Your goal: Figure out how many lines in these records contain "early". Only the number belongs in the reply.

The input:
---
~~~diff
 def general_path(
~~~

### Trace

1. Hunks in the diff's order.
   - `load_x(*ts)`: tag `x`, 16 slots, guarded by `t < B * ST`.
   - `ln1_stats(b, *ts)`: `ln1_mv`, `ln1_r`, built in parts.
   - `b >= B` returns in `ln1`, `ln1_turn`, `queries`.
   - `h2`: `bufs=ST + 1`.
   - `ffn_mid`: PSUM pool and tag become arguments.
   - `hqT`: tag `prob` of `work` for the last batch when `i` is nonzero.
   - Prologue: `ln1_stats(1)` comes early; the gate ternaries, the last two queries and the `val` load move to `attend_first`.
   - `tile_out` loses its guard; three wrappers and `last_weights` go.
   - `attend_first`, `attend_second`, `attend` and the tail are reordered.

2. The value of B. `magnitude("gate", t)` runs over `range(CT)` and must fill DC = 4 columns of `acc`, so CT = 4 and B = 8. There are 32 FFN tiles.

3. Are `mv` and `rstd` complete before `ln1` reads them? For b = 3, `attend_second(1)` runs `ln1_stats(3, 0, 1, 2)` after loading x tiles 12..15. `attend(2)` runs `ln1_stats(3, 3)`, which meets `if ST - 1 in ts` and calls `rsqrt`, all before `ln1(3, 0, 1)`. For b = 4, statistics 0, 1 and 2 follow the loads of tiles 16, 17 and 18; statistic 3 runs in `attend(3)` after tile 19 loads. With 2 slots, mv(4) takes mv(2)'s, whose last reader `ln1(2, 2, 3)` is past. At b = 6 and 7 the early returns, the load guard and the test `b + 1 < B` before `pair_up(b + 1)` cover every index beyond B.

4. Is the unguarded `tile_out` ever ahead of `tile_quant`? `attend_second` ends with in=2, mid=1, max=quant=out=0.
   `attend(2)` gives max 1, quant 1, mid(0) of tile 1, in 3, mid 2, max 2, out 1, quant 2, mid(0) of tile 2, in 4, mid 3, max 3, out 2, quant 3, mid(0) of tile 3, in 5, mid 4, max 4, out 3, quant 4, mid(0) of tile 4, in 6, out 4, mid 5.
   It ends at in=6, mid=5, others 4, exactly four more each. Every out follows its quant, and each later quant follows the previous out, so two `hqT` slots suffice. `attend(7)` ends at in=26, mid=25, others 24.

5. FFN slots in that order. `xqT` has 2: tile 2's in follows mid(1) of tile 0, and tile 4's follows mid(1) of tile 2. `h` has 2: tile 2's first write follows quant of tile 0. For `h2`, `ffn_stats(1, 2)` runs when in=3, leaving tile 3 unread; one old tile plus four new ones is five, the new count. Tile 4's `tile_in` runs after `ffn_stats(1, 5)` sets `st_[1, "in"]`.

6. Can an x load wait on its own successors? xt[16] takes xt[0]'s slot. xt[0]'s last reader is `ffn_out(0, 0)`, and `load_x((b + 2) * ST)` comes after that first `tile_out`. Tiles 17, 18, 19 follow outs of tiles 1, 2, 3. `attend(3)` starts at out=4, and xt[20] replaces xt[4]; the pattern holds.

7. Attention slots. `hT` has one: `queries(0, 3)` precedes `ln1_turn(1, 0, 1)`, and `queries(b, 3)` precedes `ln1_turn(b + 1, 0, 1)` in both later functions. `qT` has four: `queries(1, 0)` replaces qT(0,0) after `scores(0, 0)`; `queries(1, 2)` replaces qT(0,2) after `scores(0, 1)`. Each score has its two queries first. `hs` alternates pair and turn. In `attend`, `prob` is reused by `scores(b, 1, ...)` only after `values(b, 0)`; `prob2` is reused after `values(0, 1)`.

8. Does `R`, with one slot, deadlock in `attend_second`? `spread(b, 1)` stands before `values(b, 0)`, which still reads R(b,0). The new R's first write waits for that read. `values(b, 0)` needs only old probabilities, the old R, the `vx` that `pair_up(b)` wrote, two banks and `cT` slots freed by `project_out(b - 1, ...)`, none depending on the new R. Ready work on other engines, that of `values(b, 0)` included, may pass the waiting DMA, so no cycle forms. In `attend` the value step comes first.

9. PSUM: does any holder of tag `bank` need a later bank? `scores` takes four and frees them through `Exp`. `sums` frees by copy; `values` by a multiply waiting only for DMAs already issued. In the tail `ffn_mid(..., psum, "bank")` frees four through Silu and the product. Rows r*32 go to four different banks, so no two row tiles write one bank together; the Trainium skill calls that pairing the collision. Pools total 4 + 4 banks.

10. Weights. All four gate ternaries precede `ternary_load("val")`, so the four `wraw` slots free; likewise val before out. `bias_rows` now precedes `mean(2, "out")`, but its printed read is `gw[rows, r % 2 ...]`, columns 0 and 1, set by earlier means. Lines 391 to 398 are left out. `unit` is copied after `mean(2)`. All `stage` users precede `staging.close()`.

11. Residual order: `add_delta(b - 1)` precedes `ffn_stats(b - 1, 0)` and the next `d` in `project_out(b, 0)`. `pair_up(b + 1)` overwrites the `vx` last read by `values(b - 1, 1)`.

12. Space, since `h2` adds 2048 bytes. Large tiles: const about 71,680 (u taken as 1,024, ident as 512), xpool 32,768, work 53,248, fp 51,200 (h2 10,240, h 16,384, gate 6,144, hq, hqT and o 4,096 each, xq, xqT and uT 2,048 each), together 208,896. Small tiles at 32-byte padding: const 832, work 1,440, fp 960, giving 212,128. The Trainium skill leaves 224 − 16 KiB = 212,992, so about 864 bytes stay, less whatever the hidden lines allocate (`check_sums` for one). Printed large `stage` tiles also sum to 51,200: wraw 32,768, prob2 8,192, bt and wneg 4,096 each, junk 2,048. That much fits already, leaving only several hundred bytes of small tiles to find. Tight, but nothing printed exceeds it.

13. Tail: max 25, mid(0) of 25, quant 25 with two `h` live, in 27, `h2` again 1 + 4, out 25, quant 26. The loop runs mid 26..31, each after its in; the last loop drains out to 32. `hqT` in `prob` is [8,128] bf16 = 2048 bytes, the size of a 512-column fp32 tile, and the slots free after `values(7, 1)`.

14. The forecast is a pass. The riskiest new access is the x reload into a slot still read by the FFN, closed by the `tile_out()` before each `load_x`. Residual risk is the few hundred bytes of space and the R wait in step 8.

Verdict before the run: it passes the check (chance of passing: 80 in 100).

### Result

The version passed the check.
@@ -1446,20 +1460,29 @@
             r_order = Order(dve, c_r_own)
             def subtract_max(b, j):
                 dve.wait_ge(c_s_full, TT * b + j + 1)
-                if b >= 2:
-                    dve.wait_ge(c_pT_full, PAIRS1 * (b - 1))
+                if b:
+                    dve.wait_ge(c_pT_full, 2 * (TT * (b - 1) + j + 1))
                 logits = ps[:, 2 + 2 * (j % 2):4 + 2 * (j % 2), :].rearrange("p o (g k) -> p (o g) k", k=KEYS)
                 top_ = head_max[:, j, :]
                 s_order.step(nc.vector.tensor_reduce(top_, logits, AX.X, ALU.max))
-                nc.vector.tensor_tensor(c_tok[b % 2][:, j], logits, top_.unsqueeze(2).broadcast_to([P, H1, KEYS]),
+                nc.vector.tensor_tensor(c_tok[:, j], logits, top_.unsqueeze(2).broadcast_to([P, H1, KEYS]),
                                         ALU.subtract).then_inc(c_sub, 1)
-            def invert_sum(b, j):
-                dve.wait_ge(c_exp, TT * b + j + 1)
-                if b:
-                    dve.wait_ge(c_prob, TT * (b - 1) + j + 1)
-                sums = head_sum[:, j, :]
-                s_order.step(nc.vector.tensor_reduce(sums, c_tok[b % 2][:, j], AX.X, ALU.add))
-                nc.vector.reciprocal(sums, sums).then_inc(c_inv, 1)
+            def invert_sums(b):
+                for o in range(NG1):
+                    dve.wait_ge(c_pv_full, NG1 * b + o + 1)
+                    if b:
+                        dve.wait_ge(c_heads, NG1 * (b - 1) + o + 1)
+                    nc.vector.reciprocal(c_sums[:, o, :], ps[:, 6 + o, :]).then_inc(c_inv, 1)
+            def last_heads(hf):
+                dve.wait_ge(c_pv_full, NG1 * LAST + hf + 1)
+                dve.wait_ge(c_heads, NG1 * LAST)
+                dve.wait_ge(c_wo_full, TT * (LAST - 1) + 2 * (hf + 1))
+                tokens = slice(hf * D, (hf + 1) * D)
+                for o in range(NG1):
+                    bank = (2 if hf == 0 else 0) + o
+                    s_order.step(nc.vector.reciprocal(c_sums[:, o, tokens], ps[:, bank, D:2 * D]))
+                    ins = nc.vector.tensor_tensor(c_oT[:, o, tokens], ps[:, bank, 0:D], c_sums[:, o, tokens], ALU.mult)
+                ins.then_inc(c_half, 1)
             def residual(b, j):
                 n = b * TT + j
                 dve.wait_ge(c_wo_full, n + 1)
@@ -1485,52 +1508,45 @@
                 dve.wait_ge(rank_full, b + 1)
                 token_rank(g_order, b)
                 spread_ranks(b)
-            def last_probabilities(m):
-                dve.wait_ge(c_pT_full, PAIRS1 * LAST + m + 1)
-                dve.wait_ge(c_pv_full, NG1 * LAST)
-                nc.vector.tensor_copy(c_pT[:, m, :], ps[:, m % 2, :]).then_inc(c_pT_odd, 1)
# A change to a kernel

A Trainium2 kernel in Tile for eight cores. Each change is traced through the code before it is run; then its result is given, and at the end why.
---
Output: 2